== EXERCISE AIM ==
Collect all lines below with the string "random".

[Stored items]
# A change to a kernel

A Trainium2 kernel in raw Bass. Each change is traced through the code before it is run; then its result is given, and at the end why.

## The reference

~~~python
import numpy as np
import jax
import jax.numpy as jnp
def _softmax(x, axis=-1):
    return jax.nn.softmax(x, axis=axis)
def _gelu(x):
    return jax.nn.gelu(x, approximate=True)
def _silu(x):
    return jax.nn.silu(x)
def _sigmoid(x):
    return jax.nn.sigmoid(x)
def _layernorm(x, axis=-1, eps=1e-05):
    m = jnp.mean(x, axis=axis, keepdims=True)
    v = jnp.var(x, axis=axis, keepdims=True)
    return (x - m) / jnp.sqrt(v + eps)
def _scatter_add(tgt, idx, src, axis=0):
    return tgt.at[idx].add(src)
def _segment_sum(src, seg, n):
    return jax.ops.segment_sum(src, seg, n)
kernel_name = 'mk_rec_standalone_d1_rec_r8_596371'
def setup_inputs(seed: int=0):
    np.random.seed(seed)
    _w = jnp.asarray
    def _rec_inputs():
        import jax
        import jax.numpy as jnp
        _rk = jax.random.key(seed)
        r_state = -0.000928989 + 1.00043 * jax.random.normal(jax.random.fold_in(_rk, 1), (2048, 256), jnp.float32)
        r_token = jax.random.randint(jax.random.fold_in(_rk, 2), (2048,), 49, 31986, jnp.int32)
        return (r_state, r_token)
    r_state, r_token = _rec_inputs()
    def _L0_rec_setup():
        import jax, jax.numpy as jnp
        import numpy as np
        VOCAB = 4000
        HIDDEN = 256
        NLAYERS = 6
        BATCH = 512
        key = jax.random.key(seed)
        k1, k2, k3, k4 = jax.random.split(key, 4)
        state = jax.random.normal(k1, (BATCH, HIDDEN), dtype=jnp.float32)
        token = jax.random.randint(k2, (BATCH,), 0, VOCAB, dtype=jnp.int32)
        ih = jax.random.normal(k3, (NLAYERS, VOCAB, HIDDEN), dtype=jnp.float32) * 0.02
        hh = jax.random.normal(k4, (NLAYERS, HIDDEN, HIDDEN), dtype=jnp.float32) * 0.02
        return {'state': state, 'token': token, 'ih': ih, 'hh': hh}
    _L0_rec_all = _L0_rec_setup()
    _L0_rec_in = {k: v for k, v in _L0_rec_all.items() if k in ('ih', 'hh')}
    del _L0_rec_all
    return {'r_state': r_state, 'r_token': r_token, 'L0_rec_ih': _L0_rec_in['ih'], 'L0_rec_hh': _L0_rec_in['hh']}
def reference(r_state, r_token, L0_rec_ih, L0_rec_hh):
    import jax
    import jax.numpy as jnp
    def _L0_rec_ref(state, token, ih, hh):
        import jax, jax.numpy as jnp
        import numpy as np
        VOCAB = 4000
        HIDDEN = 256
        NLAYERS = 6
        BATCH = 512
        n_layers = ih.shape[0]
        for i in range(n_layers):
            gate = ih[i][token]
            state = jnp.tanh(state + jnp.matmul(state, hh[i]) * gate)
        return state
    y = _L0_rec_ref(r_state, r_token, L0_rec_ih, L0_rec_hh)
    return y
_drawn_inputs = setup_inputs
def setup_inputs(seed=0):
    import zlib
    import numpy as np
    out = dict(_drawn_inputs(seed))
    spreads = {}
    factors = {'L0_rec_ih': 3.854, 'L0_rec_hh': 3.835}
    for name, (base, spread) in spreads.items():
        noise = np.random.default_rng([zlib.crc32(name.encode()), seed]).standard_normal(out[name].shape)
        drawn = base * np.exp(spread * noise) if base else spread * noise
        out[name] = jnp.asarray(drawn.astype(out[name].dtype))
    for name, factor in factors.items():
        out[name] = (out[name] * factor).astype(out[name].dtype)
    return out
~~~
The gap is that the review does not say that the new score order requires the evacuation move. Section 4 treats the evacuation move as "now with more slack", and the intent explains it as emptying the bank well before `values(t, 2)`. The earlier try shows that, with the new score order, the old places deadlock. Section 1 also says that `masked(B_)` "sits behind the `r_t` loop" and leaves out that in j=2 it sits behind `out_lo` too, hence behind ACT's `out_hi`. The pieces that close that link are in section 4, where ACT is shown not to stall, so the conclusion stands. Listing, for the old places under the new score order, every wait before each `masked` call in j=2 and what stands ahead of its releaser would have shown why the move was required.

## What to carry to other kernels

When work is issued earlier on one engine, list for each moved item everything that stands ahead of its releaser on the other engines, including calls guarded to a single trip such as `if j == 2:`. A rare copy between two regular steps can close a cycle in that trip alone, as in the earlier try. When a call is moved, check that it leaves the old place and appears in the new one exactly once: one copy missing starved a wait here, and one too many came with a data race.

== RESPONSE AREA ==
    np.random.seed(seed)
        _rk = jax.random.key(seed)
        r_state = -0.000928989 + 1.00043 * jax.random.normal(jax.random.fold_in(_rk, 1), (2048, 256), jnp.float32)
        r_token = jax.random.randint(jax.random.fold_in(_rk, 2), (2048,), 49, 31986, jnp.int32)
        key = jax.random.key(seed)
        k1, k2, k3, k4 = jax.random.split(key, 4)
        state = jax.random.normal(k1, (BATCH, HIDDEN), dtype=jnp.float32)
        token = jax.random.randint(k2, (BATCH,), 0, VOCAB, dtype=jnp.int32)
        ih = jax.random.normal(k3, (NLAYERS, VOCAB, HIDDEN), dtype=jnp.float32) * 0.02
        hh = jax.random.normal(k4, (NLAYERS, HIDDEN, HIDDEN), dtype=jnp.float32) * 0.02
        noise = np.random.default_rng([zlib.crc32(name.encode()), seed]).standard_normal(out[name].shape)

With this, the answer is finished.